Well, hopefully you will.

You’ll have a host of unique opportunities during the next year thanks to PLOP!, the Performance Laboratory for Objects and Puppets, which opened this past month in Olympia.

Led by Artistic Director Ariel Goldberger and Curator Dan Luce, PLOP! is an experiment of sorts. PLOP! recently inaugurated its series in September with a standing-room-only festival of experimental works by artists from Portland, Seattle and Los Angeles.  At the heart of their work, says Goldberger, is the desire to challenge convention and work outside the expectations foisted upon artists by the art machine. Puppets aren’t trendy, and the people behind PLOP! know it. This venture is about fostering innovation, manifesting the unexpected, and operating independently of the support structures that fuel most artistic endeavors.

“One of the philosophies that we have is that puppetry is a very marginal art,” says Goldberger. “So we have to swim against the current. My rule is instead of going safe, we take risks and we trust the artists to do good work. Rather than work inside traditional structure, we work sideways. That way, the art is not immediately co-opted by having to fit the mold.”
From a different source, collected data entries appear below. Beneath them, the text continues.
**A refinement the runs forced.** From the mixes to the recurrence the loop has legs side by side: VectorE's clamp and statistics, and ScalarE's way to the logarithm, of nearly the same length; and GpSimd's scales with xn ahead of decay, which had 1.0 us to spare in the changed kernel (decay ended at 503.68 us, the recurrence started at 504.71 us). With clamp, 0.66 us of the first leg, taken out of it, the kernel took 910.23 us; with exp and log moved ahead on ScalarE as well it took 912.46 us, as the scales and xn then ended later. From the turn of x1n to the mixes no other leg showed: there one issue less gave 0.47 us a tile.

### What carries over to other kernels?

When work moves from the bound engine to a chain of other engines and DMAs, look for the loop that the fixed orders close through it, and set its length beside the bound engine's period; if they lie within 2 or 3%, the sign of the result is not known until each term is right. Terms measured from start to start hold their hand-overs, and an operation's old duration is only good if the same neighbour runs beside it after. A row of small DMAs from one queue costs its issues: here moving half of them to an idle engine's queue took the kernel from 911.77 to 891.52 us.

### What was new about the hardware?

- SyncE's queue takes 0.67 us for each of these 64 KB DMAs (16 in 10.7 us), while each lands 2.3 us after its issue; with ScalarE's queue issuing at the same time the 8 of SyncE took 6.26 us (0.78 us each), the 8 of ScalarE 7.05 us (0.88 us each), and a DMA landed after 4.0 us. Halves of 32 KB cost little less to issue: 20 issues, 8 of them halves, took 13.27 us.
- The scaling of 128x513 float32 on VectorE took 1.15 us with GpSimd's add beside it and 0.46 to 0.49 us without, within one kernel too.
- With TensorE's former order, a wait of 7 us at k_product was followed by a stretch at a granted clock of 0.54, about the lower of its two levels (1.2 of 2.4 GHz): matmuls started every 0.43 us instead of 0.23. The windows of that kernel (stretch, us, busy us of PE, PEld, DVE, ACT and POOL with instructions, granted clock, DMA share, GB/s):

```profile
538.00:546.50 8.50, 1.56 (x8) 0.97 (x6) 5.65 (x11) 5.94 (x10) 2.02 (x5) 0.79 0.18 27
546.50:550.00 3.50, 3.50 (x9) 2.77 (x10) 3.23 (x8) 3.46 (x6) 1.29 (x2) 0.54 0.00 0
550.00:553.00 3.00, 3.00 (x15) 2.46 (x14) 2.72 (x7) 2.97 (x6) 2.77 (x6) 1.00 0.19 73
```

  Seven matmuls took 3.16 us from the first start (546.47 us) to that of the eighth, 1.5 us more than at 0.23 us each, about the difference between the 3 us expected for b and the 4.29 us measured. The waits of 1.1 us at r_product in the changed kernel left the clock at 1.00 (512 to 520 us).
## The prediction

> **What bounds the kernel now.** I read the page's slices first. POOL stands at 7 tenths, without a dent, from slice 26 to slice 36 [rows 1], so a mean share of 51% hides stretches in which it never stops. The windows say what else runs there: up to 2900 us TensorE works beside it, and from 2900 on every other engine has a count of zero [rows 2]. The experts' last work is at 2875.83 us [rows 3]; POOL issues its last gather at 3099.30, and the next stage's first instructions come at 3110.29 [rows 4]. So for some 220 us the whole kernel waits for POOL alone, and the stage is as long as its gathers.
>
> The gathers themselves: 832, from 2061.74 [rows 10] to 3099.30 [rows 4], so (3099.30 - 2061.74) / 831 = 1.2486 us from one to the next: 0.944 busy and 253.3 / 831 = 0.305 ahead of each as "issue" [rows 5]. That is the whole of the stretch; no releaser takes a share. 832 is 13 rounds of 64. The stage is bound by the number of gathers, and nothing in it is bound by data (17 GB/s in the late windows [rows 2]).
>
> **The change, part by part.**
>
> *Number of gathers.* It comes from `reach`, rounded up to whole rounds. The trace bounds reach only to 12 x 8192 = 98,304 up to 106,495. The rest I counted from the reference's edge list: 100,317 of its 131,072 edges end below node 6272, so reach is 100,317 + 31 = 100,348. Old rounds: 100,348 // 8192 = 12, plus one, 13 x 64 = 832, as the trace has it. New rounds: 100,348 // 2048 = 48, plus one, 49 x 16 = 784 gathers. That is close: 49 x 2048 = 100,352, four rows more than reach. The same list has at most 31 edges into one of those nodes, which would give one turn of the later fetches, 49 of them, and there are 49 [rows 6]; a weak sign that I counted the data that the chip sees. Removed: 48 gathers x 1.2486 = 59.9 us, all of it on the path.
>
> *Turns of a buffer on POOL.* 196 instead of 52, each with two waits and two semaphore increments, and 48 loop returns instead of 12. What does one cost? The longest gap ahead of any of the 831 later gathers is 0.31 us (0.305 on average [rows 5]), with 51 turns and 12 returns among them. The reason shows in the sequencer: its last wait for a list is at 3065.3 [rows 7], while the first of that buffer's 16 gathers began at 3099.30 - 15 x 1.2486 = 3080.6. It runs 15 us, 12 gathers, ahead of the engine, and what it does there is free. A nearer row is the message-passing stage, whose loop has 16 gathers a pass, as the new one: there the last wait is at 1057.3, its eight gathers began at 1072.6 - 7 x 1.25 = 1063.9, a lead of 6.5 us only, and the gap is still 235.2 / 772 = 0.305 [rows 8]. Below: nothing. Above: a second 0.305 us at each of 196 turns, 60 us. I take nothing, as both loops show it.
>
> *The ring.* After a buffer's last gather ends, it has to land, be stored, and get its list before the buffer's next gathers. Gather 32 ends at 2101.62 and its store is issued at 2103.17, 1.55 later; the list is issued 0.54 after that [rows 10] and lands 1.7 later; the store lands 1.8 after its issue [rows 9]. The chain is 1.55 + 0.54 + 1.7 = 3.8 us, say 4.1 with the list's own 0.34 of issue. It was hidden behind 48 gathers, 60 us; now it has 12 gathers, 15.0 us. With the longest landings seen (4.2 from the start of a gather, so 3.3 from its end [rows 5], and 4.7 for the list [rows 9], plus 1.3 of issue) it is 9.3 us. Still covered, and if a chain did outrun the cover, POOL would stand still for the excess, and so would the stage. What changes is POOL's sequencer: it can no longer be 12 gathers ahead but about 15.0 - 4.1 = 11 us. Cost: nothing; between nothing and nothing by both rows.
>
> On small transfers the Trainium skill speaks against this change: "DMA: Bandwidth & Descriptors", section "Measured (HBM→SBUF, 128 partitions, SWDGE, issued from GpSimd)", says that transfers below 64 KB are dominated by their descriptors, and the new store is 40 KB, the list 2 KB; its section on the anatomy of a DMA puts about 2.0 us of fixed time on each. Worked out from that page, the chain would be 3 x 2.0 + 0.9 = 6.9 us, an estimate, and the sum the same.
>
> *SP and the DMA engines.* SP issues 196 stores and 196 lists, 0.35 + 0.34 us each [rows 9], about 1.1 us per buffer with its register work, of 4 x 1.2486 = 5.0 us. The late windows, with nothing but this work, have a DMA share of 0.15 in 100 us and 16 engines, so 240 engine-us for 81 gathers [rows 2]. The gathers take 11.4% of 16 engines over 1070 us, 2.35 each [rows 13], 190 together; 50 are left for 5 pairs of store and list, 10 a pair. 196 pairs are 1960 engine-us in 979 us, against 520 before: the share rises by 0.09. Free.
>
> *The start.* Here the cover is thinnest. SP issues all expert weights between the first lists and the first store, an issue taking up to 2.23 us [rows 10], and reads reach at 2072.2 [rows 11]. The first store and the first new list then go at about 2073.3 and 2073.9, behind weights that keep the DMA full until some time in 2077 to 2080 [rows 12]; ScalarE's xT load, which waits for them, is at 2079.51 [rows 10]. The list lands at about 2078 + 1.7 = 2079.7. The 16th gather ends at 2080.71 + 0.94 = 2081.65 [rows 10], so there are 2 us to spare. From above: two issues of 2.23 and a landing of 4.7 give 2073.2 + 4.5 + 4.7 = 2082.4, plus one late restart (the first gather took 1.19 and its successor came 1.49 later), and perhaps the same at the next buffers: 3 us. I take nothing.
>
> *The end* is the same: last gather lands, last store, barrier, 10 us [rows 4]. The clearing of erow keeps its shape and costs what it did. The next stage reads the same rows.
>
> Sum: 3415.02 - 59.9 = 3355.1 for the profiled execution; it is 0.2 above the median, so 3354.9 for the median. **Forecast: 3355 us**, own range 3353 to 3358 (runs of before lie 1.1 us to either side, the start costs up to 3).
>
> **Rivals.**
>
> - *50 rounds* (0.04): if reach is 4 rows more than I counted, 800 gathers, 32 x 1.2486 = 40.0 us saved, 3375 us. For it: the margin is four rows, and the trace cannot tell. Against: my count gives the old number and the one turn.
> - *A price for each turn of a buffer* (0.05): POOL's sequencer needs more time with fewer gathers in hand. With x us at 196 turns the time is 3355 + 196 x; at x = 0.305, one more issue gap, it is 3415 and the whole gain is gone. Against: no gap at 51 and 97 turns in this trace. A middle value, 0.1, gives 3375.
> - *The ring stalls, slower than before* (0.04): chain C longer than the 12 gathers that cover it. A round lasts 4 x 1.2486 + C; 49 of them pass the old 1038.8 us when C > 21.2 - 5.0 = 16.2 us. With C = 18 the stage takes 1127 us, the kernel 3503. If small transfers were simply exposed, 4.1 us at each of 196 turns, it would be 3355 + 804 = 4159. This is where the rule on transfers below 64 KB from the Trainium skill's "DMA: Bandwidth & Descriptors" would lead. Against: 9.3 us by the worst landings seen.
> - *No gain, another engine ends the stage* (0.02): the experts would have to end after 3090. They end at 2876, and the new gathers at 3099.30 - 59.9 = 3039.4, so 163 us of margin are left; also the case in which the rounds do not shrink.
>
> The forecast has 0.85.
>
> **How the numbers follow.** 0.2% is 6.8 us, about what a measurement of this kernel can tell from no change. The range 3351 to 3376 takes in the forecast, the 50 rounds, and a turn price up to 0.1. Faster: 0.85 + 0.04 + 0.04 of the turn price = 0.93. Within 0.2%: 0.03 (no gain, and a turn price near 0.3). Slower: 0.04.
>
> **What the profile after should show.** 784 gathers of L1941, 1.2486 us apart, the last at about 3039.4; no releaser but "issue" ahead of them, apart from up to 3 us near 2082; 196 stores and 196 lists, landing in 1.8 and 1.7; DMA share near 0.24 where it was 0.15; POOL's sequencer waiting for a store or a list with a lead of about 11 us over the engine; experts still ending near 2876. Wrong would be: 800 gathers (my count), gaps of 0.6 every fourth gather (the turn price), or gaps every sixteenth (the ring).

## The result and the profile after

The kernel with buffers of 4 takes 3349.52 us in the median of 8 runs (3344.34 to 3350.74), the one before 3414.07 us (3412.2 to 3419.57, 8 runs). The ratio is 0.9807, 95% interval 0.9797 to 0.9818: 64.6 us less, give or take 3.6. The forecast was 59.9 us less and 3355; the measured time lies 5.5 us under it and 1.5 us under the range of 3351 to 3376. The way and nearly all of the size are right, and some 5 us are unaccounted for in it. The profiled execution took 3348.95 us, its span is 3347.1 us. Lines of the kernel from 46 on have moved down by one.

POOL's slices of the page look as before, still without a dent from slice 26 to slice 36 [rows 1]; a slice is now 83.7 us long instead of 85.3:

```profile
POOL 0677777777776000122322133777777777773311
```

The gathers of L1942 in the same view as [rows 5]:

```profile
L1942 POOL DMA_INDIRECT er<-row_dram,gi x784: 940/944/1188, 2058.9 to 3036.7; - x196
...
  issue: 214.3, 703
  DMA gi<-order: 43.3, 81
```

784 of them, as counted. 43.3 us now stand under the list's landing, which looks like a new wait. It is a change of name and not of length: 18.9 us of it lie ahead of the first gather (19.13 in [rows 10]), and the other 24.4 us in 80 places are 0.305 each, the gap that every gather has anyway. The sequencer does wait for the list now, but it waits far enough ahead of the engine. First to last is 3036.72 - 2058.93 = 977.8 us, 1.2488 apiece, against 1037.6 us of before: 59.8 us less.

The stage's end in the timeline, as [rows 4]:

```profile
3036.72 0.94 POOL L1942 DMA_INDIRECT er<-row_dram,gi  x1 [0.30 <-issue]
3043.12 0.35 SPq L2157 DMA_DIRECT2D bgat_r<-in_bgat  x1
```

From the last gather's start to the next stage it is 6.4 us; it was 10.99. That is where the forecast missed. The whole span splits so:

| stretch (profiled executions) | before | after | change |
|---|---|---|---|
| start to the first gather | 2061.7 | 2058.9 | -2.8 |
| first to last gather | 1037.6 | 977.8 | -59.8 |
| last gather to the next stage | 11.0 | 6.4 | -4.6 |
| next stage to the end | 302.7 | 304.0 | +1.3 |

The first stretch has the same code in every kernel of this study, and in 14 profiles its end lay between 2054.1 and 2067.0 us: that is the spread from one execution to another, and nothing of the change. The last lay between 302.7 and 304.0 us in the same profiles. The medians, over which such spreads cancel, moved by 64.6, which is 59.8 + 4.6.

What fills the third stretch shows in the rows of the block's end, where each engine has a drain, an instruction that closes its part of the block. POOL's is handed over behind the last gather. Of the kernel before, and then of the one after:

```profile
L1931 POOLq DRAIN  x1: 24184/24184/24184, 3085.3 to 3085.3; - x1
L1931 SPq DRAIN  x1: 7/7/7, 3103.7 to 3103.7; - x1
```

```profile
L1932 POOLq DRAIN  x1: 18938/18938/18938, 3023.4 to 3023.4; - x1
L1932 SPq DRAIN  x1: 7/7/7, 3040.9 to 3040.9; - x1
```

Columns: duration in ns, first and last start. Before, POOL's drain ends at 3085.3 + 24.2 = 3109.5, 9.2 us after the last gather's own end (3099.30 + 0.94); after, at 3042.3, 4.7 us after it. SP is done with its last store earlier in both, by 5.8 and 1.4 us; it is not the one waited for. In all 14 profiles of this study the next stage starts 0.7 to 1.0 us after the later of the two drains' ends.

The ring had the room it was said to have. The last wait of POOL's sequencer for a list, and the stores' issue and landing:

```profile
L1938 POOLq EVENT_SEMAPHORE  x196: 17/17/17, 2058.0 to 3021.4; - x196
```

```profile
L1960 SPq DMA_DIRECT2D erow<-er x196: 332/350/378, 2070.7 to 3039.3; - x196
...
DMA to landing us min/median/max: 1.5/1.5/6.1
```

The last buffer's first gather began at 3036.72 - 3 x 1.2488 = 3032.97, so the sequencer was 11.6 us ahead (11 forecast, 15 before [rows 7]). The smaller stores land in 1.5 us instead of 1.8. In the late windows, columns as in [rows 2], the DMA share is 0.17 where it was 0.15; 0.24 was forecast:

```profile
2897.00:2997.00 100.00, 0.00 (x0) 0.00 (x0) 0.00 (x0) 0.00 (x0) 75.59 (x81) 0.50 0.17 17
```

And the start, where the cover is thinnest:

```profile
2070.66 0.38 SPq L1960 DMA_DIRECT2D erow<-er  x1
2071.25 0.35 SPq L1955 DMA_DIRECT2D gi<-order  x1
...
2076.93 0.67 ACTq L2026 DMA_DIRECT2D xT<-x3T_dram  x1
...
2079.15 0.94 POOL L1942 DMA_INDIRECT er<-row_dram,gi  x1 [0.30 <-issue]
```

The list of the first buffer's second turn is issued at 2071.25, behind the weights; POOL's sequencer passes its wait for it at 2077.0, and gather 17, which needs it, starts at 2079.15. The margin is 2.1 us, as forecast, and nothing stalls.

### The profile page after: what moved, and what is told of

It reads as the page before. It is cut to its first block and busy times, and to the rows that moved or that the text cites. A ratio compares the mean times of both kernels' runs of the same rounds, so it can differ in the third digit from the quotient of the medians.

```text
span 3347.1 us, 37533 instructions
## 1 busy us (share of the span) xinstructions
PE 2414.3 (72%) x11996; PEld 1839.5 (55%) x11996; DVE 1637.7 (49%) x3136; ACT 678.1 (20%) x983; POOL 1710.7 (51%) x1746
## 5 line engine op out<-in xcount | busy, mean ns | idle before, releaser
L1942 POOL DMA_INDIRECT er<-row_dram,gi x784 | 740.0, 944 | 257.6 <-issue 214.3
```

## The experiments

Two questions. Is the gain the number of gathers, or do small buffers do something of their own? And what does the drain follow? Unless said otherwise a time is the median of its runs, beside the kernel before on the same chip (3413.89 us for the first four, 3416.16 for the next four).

Translation: PLOP! ain’t no puppet. PLOP! doesn’t depend on the expectations of the audience or the people who fund art based on aesthetic trends. In many cases, whether we realize it or not, the art that emerges on the scene is art that meets the expectations of people who pay to see art, critics who offer approval, the tastes of the audience, the trends that shape those tastes, and the people who buy works produced. This sort of ambient set of expectations often decides which artistic endeavors survive, and which ones fade. PLOP! endeavors to make room for the unexpected.

“Were not following any rules that we know work for institutions,” says Goldberger. “We’re not going to apply for anyone to approve of us. We’re just going to do it.”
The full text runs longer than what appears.